Expanded Access eRequest Platform for the FDA

The Challenge

The primary challenge was to get reviews and approvals from many stakeholders for every decision and functionality of the app. BTC team had to consider requirements from the physician’s point of view and those from the FDA leadership, the legal team, and the various groups* who were part of the EA intake and response process. The teams would provide feedback to BTC during every review session. 

* Legal teams, Center for Biologics Evaluation and Research (CBER), Center for Drug Evaluation and Research (CDER), and the Oncology departments of the FDA.
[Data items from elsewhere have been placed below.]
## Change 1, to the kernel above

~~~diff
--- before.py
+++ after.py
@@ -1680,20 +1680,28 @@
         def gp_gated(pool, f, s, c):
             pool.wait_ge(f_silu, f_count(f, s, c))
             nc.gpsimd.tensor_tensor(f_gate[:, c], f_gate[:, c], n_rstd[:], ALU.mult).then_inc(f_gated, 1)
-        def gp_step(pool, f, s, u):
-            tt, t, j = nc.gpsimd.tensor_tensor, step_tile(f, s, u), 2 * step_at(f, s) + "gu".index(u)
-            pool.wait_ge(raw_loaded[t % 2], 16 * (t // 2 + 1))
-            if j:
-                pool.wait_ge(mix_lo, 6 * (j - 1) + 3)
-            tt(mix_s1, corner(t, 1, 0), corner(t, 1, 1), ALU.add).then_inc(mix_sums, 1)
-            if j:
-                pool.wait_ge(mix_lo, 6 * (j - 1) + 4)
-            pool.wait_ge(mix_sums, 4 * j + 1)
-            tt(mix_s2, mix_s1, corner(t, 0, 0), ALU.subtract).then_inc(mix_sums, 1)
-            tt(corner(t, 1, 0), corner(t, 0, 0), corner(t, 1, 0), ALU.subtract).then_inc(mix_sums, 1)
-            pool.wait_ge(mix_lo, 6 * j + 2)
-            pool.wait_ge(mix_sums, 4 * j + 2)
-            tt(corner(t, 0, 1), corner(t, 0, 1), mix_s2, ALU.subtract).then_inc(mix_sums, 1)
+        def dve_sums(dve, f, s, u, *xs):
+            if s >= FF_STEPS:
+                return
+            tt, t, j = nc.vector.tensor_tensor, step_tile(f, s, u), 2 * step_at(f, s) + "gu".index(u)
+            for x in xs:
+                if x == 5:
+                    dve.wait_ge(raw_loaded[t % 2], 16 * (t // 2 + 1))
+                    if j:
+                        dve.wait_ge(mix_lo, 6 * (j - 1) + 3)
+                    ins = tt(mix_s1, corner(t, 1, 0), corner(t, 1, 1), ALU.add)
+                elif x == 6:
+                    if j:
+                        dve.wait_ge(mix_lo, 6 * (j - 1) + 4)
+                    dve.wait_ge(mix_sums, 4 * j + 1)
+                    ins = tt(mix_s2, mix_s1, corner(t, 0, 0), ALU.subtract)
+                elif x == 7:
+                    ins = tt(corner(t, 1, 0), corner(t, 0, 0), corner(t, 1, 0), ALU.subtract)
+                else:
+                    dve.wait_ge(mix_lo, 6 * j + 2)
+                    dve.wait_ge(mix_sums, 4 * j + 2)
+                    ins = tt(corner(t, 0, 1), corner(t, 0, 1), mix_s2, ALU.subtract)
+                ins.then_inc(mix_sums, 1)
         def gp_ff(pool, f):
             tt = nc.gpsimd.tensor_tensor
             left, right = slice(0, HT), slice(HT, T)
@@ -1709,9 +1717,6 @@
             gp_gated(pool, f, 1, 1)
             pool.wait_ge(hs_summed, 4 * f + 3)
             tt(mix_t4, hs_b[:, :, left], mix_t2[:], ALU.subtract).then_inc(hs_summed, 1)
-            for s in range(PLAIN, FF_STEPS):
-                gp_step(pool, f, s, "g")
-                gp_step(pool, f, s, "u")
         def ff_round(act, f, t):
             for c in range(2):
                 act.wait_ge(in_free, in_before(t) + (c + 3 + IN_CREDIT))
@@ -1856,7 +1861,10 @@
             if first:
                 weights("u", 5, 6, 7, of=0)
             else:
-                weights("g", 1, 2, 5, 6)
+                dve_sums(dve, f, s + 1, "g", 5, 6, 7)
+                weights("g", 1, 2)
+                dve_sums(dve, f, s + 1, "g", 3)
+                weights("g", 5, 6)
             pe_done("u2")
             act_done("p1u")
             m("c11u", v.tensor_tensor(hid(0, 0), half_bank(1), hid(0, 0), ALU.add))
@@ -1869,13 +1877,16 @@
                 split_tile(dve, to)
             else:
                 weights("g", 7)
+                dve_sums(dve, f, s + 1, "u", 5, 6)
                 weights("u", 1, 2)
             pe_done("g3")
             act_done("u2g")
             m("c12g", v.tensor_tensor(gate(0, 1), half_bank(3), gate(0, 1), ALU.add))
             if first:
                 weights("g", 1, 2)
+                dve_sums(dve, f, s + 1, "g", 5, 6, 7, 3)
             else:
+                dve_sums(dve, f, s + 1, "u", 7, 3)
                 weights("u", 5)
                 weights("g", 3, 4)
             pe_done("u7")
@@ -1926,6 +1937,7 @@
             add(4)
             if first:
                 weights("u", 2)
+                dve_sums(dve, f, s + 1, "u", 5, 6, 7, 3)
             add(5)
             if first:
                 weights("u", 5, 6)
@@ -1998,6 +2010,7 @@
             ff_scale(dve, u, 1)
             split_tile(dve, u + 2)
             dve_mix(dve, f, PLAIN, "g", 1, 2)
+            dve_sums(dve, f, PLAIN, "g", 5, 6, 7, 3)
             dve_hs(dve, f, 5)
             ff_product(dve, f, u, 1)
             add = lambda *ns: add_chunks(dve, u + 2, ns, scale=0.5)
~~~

Other challenges for BTC were:

• Understand the nuances of this entire process and the priorities of the stakeholders – the physicians and multiple teams at the FDA.
• Create a faster and user-friendly way for physicians to request the EA and review groups to accept and approve the applications.
• Build a solution that would protect sensitive patient data and follow healthcare industry standards.

The Solution

• BTC analyzed the client processes and organizational infrastructure extensively. The BTC team operated as an ancillary arm of the FDA for the project. 
• We undertook a current state analysis, covering the application and review process, including the political landscape and legal concerns around HIPAA, PHI, and PII data.
• BTC developed the first-of-its-kind web application called the ‘Expanded Access eRequest’ to seamlessly guide physicians through the complicated process of submitting initial expanded access IND applications to the FDA and follow up documents online.  
• A corresponding administrative console web app was built for FDA and RUF staff to review and address submitted applications and manage the other associated administrative functions.
• Both the web apps were compatible across browsers and devices, allowing physicians and federal officials to access the app on any device. 
• The app connects with ClinicalTrials.gov and RUF Company Navigator using API Integration to streamline the process of compiling relevant information for the IND application. 
• A step-by-step guide was provided to help physicians use the above-mentioned companion sites for determining whether a clinical trial was available and could be leveraged.
• The platform (a suite of web apps) prevented undue exposure of sensitive information by adhering to industry regulations, including HIPAA, 21 CFR Part II, and FISMA grade security controls. 
• BTC provided customer support, technical support, and hosting and infrastructure support.

The Outcome

• Through the app, physicians could digitally submit the initial EAP IND applications known as Form FDA 3926 to the FDA. It also enabled them to review and track the applications online.
• BTC’s application eliminated the paper-based processes, which significantly speeded up the entire request and approval process for EAP, helping save more lives faster.
• The new web applications ensure the scalability, efficiency, and extensibility of the EAP. 
• Users could check information on active clinical trials, investigational product company’s contact information, and instructions for requesting access to the investigational therapy and obtaining informed patient consent.